— Третьего дня говорил с Блудовым Дмитрием Николаевичем[96]. — Сергей Львович бережно соединил пальцы и возвёл глаза к высокому потолку при этих словах.
Последовала долгая, отдышливая пауза. Выражение лица Сергея Львовича, его откинувшейся фигуры — всё должно было намекать: встретились с министром как давние знакомые, почти друзья, и время не разделило их...
— Дмитрий Николаевич передал мне слова его величества. Наконец-то и старик отец удостоился услышать. Я скорблю вдвойне: как христианин и как отец, неужели мне последнему? Неужели я не заслужил ни любовью, ни заботами?..
Теперь, нечётко произносимые, скомканные волнением слова вылетали с некоторым даже присвистом. Глаза Сергея Львовича покраснели от сочувствия самому себе.
Дельвиг не знал, как поступить: выражение Александра было совершенно каменное.
— Я хочу, чтоб меня поняли наконец, — лепетал, внезапно остывая, Сергей Львович. — Я готов гордиться, я всю жизнь жаждал, но почему чужие люди? Милые сердцу по прошлым связям, но мне — последнему? Гордость отца...
Как они не понимали: теперь, когда Александр наконец прощён и обласкан, когда всё разъяснилось, он тоже хотел, он хотел... Тут вступил в силу широко раскинутый батистовый платок.
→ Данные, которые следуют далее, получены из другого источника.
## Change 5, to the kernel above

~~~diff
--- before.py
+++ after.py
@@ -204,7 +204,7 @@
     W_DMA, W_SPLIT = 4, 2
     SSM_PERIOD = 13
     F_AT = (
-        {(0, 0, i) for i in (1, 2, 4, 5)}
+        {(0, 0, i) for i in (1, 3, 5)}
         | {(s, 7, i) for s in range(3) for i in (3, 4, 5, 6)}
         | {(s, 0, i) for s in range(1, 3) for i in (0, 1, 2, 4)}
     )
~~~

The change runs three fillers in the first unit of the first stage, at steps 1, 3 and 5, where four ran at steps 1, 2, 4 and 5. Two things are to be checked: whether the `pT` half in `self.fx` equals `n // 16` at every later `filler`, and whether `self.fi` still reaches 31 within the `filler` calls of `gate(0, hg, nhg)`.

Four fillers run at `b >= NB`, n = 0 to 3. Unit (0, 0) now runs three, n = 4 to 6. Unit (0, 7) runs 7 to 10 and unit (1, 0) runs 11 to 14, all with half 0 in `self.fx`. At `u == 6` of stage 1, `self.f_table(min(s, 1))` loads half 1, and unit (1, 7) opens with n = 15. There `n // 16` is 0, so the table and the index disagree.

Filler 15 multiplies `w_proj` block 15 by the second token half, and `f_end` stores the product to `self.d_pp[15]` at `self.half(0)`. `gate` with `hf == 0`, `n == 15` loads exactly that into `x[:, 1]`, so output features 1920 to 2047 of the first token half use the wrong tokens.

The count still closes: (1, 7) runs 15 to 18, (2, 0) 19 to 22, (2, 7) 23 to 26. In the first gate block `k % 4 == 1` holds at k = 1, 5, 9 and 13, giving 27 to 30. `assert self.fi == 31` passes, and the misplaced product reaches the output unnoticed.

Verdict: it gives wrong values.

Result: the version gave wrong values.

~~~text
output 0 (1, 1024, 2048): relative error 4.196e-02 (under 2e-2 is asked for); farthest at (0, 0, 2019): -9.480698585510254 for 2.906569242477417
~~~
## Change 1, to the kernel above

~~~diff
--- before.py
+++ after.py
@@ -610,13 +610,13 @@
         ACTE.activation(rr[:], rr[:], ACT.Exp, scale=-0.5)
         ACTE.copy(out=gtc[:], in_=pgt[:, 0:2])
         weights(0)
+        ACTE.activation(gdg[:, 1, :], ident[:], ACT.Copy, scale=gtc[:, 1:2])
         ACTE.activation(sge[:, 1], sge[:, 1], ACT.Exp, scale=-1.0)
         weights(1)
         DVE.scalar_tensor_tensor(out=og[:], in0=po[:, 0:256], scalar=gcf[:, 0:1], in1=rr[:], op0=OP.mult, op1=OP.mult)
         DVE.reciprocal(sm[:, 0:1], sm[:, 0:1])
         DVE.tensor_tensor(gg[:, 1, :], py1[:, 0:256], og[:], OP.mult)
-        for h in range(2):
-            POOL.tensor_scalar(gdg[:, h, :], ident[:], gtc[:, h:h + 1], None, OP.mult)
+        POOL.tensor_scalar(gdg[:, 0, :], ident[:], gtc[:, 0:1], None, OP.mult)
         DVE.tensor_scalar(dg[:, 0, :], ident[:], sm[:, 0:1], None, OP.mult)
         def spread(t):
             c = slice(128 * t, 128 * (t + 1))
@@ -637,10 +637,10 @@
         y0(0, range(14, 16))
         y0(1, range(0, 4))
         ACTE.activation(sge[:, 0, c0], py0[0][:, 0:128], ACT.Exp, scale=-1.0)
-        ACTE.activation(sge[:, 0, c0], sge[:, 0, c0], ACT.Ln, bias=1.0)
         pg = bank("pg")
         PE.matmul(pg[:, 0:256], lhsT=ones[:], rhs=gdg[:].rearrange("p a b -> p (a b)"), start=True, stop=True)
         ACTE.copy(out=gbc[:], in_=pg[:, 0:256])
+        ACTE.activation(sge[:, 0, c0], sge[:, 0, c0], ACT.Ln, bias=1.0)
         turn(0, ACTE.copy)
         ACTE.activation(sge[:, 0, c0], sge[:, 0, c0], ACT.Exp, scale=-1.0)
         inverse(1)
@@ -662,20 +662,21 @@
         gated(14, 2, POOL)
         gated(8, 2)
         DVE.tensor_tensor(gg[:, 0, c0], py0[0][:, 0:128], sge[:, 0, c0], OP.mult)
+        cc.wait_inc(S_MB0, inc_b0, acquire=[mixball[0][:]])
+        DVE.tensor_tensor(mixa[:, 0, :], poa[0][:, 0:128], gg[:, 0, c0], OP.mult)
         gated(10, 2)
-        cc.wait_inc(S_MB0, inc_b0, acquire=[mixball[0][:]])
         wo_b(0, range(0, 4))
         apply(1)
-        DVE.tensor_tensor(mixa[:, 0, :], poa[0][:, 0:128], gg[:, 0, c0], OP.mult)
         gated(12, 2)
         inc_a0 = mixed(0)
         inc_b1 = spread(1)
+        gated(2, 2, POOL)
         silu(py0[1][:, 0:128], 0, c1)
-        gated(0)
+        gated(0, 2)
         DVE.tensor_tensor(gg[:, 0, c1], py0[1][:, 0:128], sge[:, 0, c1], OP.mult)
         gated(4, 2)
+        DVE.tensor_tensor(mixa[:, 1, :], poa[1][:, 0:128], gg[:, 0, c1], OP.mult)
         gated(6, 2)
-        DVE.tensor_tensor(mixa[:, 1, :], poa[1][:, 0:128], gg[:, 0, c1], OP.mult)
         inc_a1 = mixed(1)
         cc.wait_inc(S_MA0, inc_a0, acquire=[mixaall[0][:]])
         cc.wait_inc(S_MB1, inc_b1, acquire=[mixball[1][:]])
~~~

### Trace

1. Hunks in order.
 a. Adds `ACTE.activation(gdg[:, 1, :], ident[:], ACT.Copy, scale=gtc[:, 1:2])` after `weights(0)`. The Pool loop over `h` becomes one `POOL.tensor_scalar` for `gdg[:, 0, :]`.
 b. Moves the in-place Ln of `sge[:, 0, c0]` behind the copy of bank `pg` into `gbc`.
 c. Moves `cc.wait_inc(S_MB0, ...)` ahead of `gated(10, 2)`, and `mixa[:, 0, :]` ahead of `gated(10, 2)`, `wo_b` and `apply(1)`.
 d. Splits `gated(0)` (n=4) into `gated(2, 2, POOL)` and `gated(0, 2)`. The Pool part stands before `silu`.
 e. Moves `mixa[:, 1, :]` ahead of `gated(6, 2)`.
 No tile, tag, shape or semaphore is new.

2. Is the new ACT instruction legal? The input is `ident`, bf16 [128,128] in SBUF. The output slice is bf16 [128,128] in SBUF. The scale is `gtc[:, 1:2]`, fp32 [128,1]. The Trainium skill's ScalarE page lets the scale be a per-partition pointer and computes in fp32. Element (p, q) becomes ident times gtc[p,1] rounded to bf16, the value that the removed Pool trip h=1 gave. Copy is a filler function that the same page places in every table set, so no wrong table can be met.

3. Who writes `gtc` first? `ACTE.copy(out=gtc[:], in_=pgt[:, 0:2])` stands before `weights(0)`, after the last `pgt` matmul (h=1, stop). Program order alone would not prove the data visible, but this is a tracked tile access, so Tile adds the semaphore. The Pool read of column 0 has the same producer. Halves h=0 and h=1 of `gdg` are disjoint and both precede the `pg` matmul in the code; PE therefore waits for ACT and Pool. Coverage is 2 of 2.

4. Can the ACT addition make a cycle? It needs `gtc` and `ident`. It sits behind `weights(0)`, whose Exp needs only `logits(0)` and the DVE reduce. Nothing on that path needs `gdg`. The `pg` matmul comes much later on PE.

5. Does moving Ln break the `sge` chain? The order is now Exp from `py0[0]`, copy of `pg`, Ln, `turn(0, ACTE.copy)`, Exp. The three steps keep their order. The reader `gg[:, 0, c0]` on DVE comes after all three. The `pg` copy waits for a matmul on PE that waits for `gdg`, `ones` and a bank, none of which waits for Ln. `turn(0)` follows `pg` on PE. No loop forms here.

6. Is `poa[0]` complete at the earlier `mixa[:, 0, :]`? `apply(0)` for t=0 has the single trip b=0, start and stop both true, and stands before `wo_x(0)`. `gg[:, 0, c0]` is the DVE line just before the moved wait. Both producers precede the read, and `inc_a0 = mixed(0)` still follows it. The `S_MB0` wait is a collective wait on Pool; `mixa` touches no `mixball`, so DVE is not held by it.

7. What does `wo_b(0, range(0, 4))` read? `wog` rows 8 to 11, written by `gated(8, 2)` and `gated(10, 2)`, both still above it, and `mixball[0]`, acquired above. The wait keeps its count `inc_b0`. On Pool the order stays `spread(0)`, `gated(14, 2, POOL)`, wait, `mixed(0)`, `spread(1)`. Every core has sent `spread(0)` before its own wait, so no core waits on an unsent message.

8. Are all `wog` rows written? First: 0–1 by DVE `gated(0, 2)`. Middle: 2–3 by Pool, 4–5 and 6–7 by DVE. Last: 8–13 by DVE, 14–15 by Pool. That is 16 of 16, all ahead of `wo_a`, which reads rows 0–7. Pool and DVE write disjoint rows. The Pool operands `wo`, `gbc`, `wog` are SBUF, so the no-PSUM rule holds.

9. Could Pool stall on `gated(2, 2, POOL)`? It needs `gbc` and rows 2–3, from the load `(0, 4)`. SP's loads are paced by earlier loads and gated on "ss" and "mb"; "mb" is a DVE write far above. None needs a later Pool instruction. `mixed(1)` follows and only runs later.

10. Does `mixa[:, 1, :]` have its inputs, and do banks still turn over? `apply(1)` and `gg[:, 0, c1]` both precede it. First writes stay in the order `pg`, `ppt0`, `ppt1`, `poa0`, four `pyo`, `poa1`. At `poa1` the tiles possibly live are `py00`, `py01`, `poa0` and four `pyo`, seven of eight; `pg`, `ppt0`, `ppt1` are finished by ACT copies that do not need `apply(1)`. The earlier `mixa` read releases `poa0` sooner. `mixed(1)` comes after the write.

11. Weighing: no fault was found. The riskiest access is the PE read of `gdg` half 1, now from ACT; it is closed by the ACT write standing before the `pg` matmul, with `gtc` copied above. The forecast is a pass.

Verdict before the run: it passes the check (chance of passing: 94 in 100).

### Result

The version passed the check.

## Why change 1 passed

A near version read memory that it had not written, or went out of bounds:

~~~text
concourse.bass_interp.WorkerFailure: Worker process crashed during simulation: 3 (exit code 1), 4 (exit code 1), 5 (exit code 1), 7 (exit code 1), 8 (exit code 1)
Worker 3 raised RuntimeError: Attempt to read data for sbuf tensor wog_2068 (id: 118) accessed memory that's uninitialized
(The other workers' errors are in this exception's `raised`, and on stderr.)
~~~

И искренняя, бессильная старческая слеза шустро пробежала по несколько обвислой щеке. Нет, они не понимали!
Подобное происходило с Сергеем Львовичем второй раз в жизни. Но в пятнадцатом году он был молод ещё, до слёз не доходило.
...В пятнадцатом году сморщенный, едва стоящий на ногах Державин потребовал к себе Александра[97]. Старик был неприятен лиловыми, брызжущими губами. И даже настойчивый, хриплый крик о том, что вот наконец сподобился, нашёл, кому передать свою лиру, отдавал чем-то несовместимым со стройной строгостью лицейского экзамена. Однако крик исходил от Державина, бывшего в увядающей, но всё ещё славе. И сам министр клонил к нему волосатое, тоже старческое, ухо.
Сергей Львович в те времена по всему Петербургу развозил новость о Сашке, но собственного удивления, как ни старался, скрыть не умел. И вот теперь во второй раз он вынужден был дивиться успеху Александра. Нынешнее, исходящее от самого царя, ни в какие сравнения не шло с сиповатыми причитаниями выживающего из ума поэта. И тем обиднее казалось очутиться в положении человека, вовсе вроде бы не причастного то ли к славе сына, то ли даже к самому Александру, стоившему ему... стоившему ему...
...Клавикорды стояли в простенке между высокими узкими окнами. Анна Петровна поспешила к ним, приглашая за собой Софью Михайловну, улыбаясь всем улыбкой обворожительной и утешающей. Новый скандал в семействе и именно в этот вечер представлялся ей чем-то совершенно невозможным. Кроме того, ей, как и Дельвигу, было искренне жаль Сергея Львовича.
Софья Михайловна бросила сильные, умелые руки на клавиши. Звуки закачались, поплыли в узкой комнате, слоями поднимаясь к потолку, жалуясь на тесноту, отражаясь от стен.
Пела Анна Петровна Керн, неизвестно почему выбрав этот романс, а не тот хотя бы, слова которого говорили о её трогательной, мимолётно явившейся поэту красоте... Голос её был не звонкий, какая-то печаль всегда в нём звучала. А тут и слова были такие — требующие печали.
Пушкин смотрел на неё, и, может быть, тайный испуг выразило его внезапно побледневшее лицо. Анна Петровна наклонила голову, кинула взгляд в ладони — раскрытые, беспомощно-пустые. Плакать она не собиралась, влага же, стоявшая в глазах, была всего лишь данью всему прекрасному и горькому, что было у неё в жизни... что было в жизни той молодой женщины. Стоило ли напоминать о ней Пушкину?
Это она пела и о себе. Только никому, решительно никому не следовало о том догадываться. Она умерла для него, как только смолк стук колёс возка, что увозил её из Тригорского. Хотя, может статься, несколько минут он смотрел с печалью вслед праху, клубившемуся на дальней дороге. Ведь не просто она уезжала, она увозила сладкий миг воспоминаний о его молодости. С её отъездом он снова оставался в глуши, во мраке заточенья, откуда, впрочем, писал ей весёлые легкомысленные письма.